MONTREAL -- After setting up an expert roundtable, Quebec is nearly ready to announce which health problems it will consider most urgent when it comes to vaccine priority, a question that's put the province under increasing pressure.

"This is a clinical table with all sorts of specialists and they'll come to a consensus that will allow us to put in place that list," said Public Health Director Dr. Horacio Arruda on Tuesday.

The need for clear rules also seems imminent: the province hit the one-million mark Tuesday in its vaccination campaign. It hit another milestone earlier this week when it opened up appointments in Montreal to those 60-years-old and over.

Reaching the age-60 mark means the province will soon enter into the more complicated and controversial territory of deciding how to prioritize people with various underlying medical conditions.

Many, including cancer patients and people with Down syndrome, have doctors or family who have been pleading with the province to allow them vaccines.

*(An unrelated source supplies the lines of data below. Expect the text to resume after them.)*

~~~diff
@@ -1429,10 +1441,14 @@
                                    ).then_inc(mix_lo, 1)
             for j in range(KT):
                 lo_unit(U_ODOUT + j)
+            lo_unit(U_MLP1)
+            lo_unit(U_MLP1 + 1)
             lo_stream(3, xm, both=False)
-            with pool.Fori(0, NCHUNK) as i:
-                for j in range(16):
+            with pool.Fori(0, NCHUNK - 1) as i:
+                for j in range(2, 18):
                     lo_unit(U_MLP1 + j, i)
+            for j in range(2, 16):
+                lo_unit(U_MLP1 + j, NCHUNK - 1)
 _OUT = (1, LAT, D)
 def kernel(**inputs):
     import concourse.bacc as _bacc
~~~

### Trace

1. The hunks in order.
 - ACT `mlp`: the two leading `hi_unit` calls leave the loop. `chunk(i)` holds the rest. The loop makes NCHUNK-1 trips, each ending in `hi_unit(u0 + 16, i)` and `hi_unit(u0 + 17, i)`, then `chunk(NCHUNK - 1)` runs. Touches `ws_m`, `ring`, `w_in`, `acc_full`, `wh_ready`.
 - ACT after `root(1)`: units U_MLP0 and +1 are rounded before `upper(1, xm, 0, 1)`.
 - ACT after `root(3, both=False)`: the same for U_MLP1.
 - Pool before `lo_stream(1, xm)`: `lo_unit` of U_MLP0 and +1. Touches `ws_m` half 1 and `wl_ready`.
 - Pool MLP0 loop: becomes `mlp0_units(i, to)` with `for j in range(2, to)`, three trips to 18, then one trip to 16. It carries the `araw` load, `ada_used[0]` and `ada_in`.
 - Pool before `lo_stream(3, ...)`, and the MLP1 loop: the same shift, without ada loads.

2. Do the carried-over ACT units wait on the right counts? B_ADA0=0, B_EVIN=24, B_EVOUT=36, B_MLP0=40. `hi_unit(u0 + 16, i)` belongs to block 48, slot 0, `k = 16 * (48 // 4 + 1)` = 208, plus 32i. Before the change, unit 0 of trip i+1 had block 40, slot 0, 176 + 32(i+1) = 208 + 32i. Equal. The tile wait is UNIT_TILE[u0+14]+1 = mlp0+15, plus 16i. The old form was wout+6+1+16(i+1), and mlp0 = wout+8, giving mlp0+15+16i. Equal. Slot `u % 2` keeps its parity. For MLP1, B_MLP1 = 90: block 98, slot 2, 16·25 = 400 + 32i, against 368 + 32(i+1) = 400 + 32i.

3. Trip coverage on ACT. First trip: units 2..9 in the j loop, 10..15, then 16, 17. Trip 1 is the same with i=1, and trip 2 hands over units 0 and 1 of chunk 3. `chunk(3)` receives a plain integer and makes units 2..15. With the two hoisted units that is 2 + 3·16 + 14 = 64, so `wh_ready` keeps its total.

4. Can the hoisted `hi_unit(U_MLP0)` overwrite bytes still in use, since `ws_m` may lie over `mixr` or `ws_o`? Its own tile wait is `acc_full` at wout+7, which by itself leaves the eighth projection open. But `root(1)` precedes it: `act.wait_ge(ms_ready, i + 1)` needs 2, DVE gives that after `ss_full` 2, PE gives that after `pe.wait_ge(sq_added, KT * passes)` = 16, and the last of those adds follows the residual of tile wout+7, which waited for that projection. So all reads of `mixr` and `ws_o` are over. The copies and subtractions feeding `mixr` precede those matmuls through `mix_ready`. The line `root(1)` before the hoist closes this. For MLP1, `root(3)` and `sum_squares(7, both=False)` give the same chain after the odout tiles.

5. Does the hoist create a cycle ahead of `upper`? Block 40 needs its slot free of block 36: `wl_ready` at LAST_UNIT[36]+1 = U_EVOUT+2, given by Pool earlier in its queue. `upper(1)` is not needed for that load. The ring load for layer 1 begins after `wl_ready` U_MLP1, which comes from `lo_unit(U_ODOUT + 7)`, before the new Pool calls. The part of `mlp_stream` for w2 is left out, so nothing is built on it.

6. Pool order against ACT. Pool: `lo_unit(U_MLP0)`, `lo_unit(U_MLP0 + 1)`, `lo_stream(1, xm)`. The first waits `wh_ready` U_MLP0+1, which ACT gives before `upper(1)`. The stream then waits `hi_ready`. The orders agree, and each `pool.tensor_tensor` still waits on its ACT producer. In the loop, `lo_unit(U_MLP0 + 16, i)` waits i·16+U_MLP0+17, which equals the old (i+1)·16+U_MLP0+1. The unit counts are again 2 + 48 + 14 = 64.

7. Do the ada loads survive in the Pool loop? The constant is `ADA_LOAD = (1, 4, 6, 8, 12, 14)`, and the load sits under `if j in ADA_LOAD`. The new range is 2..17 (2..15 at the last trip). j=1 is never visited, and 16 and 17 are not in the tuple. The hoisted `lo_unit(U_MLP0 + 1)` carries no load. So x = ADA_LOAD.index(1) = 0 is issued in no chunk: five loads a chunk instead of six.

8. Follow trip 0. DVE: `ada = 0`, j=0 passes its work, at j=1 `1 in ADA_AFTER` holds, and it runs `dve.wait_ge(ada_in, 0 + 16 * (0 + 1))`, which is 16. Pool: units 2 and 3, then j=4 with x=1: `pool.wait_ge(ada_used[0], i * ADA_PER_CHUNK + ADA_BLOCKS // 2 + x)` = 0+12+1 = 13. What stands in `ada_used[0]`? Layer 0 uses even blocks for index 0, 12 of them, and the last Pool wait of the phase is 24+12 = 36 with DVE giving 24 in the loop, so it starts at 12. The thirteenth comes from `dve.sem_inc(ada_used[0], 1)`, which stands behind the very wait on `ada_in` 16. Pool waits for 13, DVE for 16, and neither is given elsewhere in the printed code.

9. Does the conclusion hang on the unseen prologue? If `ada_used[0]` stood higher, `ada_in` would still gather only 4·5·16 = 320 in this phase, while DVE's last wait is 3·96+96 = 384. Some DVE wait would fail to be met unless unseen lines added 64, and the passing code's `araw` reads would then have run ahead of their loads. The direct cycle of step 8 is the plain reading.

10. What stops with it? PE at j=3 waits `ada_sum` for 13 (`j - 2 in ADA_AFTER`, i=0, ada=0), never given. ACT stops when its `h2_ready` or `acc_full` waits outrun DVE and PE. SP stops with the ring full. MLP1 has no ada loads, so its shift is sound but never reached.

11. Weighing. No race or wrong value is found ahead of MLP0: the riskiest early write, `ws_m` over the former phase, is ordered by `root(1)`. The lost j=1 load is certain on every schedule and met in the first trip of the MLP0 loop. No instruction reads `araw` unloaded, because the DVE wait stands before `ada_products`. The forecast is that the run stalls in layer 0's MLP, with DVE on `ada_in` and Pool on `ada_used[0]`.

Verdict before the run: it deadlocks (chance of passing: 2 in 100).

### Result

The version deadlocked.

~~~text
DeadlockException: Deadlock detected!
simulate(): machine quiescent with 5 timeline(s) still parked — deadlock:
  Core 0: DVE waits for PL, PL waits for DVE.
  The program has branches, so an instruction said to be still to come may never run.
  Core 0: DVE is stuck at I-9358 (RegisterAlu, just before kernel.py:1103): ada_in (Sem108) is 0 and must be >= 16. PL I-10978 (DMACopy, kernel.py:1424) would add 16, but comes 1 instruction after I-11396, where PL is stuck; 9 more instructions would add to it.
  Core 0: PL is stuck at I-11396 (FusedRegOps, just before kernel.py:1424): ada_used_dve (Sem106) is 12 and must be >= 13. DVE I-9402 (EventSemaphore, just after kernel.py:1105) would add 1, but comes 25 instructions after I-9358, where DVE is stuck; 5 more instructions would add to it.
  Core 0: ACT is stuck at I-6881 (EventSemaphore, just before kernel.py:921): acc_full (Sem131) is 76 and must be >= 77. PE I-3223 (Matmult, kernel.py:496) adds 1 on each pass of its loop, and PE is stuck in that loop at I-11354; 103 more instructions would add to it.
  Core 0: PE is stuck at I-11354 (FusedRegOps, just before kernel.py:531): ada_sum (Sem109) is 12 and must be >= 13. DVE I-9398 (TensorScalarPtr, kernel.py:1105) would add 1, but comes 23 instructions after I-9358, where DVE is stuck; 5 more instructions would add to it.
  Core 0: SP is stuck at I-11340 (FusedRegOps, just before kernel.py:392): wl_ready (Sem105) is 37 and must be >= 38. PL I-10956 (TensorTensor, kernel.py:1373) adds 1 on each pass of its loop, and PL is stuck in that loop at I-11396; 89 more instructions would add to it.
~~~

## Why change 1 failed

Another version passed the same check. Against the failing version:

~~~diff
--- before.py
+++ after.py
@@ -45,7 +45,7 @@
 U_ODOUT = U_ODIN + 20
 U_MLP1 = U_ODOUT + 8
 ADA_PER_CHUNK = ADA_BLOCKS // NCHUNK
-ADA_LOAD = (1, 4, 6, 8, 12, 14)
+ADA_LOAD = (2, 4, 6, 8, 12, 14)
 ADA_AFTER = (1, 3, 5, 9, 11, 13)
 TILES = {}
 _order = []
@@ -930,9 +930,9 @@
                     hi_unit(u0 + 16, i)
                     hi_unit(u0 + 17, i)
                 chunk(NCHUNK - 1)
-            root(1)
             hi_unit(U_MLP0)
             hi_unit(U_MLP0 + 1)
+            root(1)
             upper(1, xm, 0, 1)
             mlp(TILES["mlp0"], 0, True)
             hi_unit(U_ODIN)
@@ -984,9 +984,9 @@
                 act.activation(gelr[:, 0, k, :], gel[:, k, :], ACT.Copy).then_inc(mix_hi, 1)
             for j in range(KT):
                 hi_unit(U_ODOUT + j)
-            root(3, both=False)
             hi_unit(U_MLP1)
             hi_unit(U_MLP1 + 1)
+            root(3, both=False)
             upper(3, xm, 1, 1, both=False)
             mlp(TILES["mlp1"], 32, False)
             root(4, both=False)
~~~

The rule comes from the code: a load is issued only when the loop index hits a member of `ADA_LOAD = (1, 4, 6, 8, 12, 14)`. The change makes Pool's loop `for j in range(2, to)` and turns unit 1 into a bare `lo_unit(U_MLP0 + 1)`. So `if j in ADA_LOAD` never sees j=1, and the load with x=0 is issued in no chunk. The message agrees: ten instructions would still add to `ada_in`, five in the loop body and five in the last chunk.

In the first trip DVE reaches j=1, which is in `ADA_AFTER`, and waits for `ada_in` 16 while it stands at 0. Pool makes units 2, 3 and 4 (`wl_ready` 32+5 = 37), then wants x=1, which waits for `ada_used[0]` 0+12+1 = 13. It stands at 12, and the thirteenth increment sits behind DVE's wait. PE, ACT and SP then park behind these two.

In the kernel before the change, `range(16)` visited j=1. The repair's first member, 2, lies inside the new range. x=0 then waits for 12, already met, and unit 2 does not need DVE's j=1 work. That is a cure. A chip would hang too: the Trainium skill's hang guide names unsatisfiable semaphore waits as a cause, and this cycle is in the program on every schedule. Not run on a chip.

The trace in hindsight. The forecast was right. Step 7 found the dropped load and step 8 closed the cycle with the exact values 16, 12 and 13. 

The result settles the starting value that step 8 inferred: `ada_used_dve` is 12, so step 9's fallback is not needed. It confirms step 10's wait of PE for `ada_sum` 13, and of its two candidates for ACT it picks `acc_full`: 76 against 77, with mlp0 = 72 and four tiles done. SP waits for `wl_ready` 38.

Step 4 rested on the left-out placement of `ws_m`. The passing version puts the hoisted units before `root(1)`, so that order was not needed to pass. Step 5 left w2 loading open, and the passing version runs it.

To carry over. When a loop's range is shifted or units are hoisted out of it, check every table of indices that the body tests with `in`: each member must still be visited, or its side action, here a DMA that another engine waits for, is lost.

Once people over 60 have been vaccinated, the order is split into three groups, all under 60, but not defined by age, according to the written priority sequence.

First, adults under 60 will be eligible if they have a chronic disease or health problem that increases the risk of COVID complications.

After that comes adults under 60 without this kind of health problem, but who provide essential services and have contact with the public. This can include teachers, cashiers and many other groups defined largely by profession.

The last group, the tenth out of 10 priority groups, is the rest of the adult population under 60.

There are many distinctions that can and will be made within those three tiers, however. The province convened a group of medical experts to decide on the sequence within the group with underlying conditions, said Arruda.

"It's not all kinds of cancer," for example, he said. "It's not if you have chemotherapy and have been cooperating. Those people don't have the same risk" as some other cancer patients.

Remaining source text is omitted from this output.